FP traps (do NOT re-run these / filter required)

Dork	Total	Trap
`http.html:"chatterbox"`	96	FP SWAMP. Collides with `chatterboxwalls.com` (photo wall art), `entermediadb` DAM product, LexisNexis Digital Library, TSLM Dashboard. Single-keyword collision (Garak/Whisper lesson). Use `http.title:"Chatterbox TTS"`.
`http.html:"rvc-webui"`	4	FP — all Beijing Volcano Engine (ByteDance). Primary source: `:8000/openapi.json` title = `北京open ai relay 服务器` (Beijing OpenAI RELAY server, LLM proxy), NOT RVC. The `rvc-webui` string was incidental HTML. Would falsely confirm 11x-CVSS-9.8 RCE. Verify against `:7865/` Gradio root, not the html string.
`http.html:"so-vits-svc"`	2	FP — both CN music-platform marketing pages (Auralink, stfdlnb.cn). so-vits-svc proper is Gradio/JSON, Shodan-dark.
`http.html:"GPT-SoVITS"`	22	brand-dork, page-1 mostly FP (PixivTranslate, dir listings, AI SaaS). Ports 80/8800/8000, NOT 9880. The mentions index; the API does not.

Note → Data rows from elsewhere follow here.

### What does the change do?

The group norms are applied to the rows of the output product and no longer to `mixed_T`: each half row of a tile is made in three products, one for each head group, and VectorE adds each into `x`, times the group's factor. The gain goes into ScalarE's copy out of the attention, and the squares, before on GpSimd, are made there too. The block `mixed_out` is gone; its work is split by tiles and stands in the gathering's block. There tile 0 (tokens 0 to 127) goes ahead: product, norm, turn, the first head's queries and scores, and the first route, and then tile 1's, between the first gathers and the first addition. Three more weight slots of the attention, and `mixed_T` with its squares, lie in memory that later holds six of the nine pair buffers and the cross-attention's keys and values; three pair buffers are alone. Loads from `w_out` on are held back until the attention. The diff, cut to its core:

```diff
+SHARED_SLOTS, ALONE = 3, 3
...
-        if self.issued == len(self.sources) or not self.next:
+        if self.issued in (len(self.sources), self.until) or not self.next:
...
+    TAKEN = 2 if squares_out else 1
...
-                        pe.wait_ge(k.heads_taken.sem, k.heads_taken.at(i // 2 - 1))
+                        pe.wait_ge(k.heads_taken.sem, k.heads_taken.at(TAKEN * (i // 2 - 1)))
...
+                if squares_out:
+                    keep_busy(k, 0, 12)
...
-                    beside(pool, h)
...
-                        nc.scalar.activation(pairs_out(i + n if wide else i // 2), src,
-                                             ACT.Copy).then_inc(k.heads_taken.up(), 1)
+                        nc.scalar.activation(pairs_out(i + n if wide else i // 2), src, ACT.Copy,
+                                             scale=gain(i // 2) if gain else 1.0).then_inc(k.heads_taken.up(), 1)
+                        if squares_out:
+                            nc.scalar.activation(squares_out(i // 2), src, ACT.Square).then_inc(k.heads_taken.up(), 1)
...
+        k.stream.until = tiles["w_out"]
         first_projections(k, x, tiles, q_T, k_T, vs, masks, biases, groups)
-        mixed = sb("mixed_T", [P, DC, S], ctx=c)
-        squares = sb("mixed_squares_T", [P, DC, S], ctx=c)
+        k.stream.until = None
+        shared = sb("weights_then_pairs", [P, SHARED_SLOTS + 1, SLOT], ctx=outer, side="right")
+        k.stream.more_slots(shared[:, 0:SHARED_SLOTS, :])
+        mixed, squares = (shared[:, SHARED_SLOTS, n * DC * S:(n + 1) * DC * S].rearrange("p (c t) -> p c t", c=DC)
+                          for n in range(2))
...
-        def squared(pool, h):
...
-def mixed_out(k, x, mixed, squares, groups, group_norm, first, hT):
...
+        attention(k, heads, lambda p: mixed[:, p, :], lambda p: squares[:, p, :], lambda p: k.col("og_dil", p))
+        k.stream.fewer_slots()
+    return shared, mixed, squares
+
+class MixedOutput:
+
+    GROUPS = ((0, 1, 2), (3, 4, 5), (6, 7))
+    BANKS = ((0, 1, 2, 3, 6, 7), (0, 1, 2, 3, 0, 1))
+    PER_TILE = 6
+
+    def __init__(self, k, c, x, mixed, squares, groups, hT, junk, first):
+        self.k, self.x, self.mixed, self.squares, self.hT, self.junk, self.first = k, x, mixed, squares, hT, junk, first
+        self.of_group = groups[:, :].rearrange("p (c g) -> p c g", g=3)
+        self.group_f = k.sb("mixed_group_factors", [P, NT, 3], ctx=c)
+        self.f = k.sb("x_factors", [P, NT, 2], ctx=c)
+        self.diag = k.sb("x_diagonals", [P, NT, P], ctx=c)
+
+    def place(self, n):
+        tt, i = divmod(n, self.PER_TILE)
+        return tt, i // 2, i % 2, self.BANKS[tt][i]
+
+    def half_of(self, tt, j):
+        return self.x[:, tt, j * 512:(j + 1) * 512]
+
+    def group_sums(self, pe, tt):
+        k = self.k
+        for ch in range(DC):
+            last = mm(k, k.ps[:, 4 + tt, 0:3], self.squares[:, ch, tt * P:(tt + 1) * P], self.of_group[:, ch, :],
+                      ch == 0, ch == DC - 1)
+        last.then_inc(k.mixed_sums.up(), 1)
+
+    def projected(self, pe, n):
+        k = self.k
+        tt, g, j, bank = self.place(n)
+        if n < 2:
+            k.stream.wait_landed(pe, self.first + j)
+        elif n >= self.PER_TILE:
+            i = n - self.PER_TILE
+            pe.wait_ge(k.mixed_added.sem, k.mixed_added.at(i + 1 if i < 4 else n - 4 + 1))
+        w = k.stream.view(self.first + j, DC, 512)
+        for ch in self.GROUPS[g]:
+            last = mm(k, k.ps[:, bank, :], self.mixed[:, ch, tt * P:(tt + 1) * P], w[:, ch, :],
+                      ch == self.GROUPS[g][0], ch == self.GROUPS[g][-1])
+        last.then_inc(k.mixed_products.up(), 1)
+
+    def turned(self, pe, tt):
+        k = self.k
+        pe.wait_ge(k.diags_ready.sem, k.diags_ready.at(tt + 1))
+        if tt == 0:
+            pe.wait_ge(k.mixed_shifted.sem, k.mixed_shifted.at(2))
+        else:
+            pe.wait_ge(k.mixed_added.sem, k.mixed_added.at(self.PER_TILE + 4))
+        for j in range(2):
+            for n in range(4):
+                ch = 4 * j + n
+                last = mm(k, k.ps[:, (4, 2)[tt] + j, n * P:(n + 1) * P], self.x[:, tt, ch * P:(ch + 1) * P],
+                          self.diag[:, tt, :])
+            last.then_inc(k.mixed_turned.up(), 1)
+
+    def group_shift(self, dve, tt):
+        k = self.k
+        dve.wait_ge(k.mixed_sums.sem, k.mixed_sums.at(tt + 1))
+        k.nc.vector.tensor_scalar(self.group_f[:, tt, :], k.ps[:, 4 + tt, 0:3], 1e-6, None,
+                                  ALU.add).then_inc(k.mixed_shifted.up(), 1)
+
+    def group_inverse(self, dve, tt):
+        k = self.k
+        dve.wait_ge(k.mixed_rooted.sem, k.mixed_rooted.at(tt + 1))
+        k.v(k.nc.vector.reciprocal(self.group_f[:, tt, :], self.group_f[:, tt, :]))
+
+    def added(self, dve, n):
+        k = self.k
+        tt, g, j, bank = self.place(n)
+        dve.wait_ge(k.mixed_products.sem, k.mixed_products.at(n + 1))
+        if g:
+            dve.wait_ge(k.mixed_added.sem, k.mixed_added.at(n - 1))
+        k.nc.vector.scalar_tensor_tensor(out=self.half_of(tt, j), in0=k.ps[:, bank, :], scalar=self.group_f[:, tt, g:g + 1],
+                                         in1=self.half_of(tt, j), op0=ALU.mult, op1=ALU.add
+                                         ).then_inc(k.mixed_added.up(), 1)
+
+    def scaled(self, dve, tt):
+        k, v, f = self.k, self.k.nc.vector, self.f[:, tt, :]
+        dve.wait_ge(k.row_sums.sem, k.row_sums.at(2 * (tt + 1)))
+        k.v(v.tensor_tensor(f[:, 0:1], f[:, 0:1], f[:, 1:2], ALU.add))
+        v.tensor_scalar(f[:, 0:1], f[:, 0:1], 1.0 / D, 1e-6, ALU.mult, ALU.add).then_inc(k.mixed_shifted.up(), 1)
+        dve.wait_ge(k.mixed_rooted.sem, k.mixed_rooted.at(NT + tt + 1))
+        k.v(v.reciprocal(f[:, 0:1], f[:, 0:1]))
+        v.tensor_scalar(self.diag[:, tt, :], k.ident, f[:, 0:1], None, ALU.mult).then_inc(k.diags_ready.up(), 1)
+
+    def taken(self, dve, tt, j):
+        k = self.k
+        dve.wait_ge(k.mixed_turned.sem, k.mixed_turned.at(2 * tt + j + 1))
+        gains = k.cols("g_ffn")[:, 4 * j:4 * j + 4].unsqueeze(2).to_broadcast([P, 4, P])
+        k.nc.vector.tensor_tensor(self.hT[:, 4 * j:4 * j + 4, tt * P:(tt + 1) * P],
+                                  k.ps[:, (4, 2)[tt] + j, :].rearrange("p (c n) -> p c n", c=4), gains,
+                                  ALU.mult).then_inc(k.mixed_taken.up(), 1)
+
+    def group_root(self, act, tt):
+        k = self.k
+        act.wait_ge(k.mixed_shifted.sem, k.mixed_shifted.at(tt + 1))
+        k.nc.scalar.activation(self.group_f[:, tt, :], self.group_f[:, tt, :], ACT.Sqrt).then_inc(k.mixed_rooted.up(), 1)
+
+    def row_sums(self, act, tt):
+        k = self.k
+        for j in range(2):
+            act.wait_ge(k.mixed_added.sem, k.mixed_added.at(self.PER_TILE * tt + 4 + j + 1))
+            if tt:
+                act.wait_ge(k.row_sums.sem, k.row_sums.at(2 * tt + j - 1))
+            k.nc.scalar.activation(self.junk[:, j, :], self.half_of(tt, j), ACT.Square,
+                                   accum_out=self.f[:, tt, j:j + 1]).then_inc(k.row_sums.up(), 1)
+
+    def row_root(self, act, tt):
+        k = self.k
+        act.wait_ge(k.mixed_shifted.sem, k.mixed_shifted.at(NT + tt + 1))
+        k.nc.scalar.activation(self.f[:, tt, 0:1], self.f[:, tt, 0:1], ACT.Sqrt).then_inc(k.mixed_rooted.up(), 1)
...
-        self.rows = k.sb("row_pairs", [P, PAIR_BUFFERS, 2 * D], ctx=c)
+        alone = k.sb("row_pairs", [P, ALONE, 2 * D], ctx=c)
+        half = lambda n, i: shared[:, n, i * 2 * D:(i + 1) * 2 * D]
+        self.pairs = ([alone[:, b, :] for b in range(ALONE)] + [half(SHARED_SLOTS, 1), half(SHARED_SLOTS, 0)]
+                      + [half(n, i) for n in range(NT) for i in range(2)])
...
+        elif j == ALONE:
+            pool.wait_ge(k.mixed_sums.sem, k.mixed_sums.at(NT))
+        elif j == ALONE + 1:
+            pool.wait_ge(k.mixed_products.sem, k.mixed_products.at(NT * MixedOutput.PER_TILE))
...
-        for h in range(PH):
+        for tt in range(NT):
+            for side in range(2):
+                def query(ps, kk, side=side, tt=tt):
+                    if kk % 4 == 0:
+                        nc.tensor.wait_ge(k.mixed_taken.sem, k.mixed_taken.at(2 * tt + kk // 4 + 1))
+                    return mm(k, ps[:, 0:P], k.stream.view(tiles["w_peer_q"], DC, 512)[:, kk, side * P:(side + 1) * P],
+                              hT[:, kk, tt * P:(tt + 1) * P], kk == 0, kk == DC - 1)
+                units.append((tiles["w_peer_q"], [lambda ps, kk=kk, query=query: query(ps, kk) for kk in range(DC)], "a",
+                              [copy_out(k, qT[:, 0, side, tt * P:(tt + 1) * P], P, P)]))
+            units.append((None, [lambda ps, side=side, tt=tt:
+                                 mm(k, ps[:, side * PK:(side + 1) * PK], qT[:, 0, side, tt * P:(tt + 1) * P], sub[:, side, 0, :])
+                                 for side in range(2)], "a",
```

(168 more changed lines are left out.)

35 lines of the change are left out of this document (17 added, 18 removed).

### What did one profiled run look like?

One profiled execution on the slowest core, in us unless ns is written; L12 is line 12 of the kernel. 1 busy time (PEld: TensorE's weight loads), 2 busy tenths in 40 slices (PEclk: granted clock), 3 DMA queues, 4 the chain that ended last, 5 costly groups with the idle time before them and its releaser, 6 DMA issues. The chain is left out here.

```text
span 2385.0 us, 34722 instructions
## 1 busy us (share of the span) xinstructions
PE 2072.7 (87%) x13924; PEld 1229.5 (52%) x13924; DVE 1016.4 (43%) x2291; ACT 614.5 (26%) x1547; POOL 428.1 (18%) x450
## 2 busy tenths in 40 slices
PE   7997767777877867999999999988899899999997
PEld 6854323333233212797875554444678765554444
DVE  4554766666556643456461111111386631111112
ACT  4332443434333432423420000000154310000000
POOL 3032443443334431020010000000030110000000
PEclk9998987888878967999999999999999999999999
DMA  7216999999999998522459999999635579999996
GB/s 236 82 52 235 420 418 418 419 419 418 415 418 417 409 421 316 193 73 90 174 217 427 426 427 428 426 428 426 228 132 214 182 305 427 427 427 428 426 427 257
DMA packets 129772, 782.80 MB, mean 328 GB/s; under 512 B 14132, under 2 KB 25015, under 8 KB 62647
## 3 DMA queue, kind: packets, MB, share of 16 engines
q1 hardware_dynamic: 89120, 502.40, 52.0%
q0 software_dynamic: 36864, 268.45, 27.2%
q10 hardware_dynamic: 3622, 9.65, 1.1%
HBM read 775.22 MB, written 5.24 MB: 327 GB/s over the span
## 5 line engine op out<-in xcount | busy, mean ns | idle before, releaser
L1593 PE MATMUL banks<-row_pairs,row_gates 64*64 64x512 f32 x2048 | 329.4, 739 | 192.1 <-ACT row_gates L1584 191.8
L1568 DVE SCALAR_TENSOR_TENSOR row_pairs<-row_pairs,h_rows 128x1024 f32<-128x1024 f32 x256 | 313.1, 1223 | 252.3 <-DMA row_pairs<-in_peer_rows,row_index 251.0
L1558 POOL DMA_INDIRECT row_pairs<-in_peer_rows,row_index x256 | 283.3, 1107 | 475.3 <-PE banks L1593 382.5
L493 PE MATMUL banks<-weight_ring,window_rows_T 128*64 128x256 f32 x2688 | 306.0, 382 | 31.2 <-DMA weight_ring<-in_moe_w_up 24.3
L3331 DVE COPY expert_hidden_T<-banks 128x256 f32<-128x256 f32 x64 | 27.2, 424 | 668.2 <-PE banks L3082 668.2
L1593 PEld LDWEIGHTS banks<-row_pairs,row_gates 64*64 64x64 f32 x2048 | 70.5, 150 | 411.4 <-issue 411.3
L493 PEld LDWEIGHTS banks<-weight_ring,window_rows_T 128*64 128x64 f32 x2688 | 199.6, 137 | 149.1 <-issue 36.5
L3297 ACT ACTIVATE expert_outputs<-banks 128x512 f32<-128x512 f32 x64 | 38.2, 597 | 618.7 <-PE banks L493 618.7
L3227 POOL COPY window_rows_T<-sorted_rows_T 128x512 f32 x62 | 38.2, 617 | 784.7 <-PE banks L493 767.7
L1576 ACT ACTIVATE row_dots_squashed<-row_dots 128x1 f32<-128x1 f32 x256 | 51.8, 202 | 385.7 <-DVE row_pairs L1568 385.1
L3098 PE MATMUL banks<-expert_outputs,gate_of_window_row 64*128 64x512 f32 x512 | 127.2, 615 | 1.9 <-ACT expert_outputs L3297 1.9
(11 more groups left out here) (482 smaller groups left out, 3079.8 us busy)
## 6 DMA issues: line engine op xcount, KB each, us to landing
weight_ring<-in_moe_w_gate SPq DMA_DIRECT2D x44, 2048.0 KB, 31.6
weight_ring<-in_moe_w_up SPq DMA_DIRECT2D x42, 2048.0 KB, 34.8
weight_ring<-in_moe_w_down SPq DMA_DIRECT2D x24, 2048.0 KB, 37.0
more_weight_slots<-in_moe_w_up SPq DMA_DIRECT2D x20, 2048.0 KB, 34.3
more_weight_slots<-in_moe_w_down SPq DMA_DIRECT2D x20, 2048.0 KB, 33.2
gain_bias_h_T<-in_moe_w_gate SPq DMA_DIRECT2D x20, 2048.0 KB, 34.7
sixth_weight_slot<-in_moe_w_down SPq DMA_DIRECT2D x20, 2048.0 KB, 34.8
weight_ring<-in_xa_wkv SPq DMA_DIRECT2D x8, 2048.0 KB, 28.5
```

Shodan-dark (0 results = the RCE/PII surfaces are unmappable passively — Insight #67)

Dork	Total	Why dark
`http.html:"GPT-SoVITS" port:9880`	0	API JSON-only root; 5x critical CVE surface invisible
`port:8899 http.html:"Orpheus"`	0	Orpheus API JSON-only
`http.title:"Orpheus TTS"`	0	variant space exhausted — Orpheus fully dark
`port:8880 http.html:"/dev/captioned_speech"`	0	Kokoro unique path not in indexed HTML
`http.html:"system_health" http.html:"active_batch_requests"`	0	Deepgram `/v1/status` JSON not crawled
`port:9090 "WhisperLive"`	0	WS JSONL not indexed; 9090 = Prometheus territory

To survey the RCE population (GPT-SoVITS/RVC): masscan ports 9880/7865/7860 across tier-2 cloud, fingerprint by JSON API shape. Shodan only shows the demo-UI minority.